Your answer must be the records below, printed exactly.

=== Entries provided ===

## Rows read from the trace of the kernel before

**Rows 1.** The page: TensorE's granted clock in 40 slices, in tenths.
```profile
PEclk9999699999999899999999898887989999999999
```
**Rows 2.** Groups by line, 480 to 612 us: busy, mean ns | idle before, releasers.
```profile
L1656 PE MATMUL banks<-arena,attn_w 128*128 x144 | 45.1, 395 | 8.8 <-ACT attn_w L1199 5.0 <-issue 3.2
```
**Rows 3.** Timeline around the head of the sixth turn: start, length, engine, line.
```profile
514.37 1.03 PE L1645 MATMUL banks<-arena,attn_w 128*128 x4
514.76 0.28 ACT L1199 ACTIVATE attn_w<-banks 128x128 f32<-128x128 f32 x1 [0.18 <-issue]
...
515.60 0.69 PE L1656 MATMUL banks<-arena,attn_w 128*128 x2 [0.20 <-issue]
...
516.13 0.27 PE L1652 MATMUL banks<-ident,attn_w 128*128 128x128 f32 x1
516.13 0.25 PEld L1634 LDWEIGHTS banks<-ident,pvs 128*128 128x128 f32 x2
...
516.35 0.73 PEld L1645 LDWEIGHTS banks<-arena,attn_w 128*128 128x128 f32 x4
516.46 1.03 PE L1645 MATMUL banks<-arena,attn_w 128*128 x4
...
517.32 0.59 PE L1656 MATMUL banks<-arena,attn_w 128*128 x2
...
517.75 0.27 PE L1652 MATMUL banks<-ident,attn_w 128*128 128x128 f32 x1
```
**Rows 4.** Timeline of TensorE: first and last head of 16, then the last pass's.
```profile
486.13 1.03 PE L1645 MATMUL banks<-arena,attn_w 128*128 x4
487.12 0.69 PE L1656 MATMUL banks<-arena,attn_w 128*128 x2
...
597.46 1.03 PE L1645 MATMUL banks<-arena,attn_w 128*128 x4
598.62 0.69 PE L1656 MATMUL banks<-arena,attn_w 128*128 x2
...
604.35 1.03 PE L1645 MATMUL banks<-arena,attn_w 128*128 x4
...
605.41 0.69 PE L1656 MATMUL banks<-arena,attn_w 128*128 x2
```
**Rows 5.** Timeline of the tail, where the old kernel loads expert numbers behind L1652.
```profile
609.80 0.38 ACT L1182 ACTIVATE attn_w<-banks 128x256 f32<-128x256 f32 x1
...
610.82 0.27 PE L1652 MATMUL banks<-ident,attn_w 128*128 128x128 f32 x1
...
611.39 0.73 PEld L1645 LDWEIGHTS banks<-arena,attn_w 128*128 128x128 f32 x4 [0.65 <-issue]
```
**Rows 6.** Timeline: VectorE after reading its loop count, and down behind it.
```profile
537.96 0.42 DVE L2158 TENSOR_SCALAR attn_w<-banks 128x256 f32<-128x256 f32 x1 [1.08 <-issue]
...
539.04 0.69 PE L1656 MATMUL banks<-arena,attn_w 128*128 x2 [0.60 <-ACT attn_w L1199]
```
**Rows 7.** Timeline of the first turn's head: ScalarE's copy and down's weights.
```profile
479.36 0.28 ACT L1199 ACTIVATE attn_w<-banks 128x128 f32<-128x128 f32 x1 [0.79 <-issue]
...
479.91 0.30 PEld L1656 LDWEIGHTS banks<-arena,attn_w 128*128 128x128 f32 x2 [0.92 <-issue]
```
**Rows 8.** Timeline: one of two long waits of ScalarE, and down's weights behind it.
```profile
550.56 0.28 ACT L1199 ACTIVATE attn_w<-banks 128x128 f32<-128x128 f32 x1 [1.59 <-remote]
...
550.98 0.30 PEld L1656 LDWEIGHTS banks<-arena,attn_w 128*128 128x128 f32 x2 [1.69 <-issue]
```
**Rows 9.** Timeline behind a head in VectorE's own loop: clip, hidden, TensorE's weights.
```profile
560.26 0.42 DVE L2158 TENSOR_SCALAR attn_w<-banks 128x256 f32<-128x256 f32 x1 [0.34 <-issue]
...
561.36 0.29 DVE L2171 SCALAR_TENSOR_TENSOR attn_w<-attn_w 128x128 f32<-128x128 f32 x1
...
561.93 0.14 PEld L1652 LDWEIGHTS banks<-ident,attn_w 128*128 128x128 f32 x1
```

===

— Expected answer —
## Rows read from the trace of the kernel before

**Rows 1.** The page: TensorE's granted clock in 40 slices, in tenths.
```profile
PEclk9999699999999899999999898887989999999999
```
**Rows 2.** Groups by line, 480 to 612 us: busy, mean ns | idle before, releasers.
```profile
L1656 PE MATMUL banks<-arena,attn_w 128*128 x144 | 45.1, 395 | 8.8 <-ACT attn_w L1199 5.0 <-issue 3.2
```
**Rows 3.** Timeline around the head of the sixth turn: start, length, engine, line.
```profile
514.37 1.03 PE L1645 MATMUL banks<-arena,attn_w 128*128 x4
514.76 0.28 ACT L1199 ACTIVATE attn_w<-banks 128x128 f32<-128x128 f32 x1 [0.18 <-issue]
...
515.60 0.69 PE L1656 MATMUL banks<-arena,attn_w 128*128 x2 [0.20 <-issue]
...
516.13 0.27 PE L1652 MATMUL banks<-ident,attn_w 128*128 128x128 f32 x1
516.13 0.25 PEld L1634 LDWEIGHTS banks<-ident,pvs 128*128 128x128 f32 x2
...
516.35 0.73 PEld L1645 LDWEIGHTS banks<-arena,attn_w 128*128 128x128 f32 x4
516.46 1.03 PE L1645 MATMUL banks<-arena,attn_w 128*128 x4
...
517.32 0.59 PE L1656 MATMUL banks<-arena,attn_w 128*128 x2
...
517.75 0.27 PE L1652 MATMUL banks<-ident,attn_w 128*128 128x128 f32 x1
```
**Rows 4.** Timeline of TensorE: first and last head of 16, then the last pass's.
```profile
486.13 1.03 PE L1645 MATMUL banks<-arena,attn_w 128*128 x4
487.12 0.69 PE L1656 MATMUL banks<-arena,attn_w 128*128 x2
...
597.46 1.03 PE L1645 MATMUL banks<-arena,attn_w 128*128 x4
598.62 0.69 PE L1656 MATMUL banks<-arena,attn_w 128*128 x2
...
604.35 1.03 PE L1645 MATMUL banks<-arena,attn_w 128*128 x4
...
605.41 0.69 PE L1656 MATMUL banks<-arena,attn_w 128*128 x2
```
**Rows 5.** Timeline of the tail, where the old kernel loads expert numbers behind L1652.
```profile
609.80 0.38 ACT L1182 ACTIVATE attn_w<-banks 128x256 f32<-128x256 f32 x1
...
610.82 0.27 PE L1652 MATMUL banks<-ident,attn_w 128*128 128x128 f32 x1
...
611.39 0.73 PEld L1645 LDWEIGHTS banks<-arena,attn_w 128*128 128x128 f32 x4 [0.65 <-issue]
```
**Rows 6.** Timeline: VectorE after reading its loop count, and down behind it.
```profile
537.96 0.42 DVE L2158 TENSOR_SCALAR attn_w<-banks 128x256 f32<-128x256 f32 x1 [1.08 <-issue]
...
539.04 0.69 PE L1656 MATMUL banks<-arena,attn_w 128*128 x2 [0.60 <-ACT attn_w L1199]
```
**Rows 7.** Timeline of the first turn's head: ScalarE's copy and down's weights.
```profile
479.36 0.28 ACT L1199 ACTIVATE attn_w<-banks 128x128 f32<-128x128 f32 x1 [0.79 <-issue]
...
479.91 0.30 PEld L1656 LDWEIGHTS banks<-arena,attn_w 128*128 128x128 f32 x2 [0.92 <-issue]
```
**Rows 8.** Timeline: one of two long waits of ScalarE, and down's weights behind it.
```profile
550.56 0.28 ACT L1199 ACTIVATE attn_w<-banks 128x128 f32<-128x128 f32 x1 [1.59 <-remote]
...
550.98 0.30 PEld L1656 LDWEIGHTS banks<-arena,attn_w 128*128 128x128 f32 x2 [1.69 <-issue]
```
**Rows 9.** Timeline behind a head in VectorE's own loop: clip, hidden, TensorE's weights.
```profile
560.26 0.42 DVE L2158 TENSOR_SCALAR attn_w<-banks 128x256 f32<-128x256 f32 x1 [0.34 <-issue]
...
561.36 0.29 DVE L2171 SCALAR_TENSOR_TENSOR attn_w<-attn_w 128x128 f32<-128x128 f32 x1
...
561.93 0.14 PEld L1652 LDWEIGHTS banks<-ident,attn_w 128*128 128x128 f32 x1
```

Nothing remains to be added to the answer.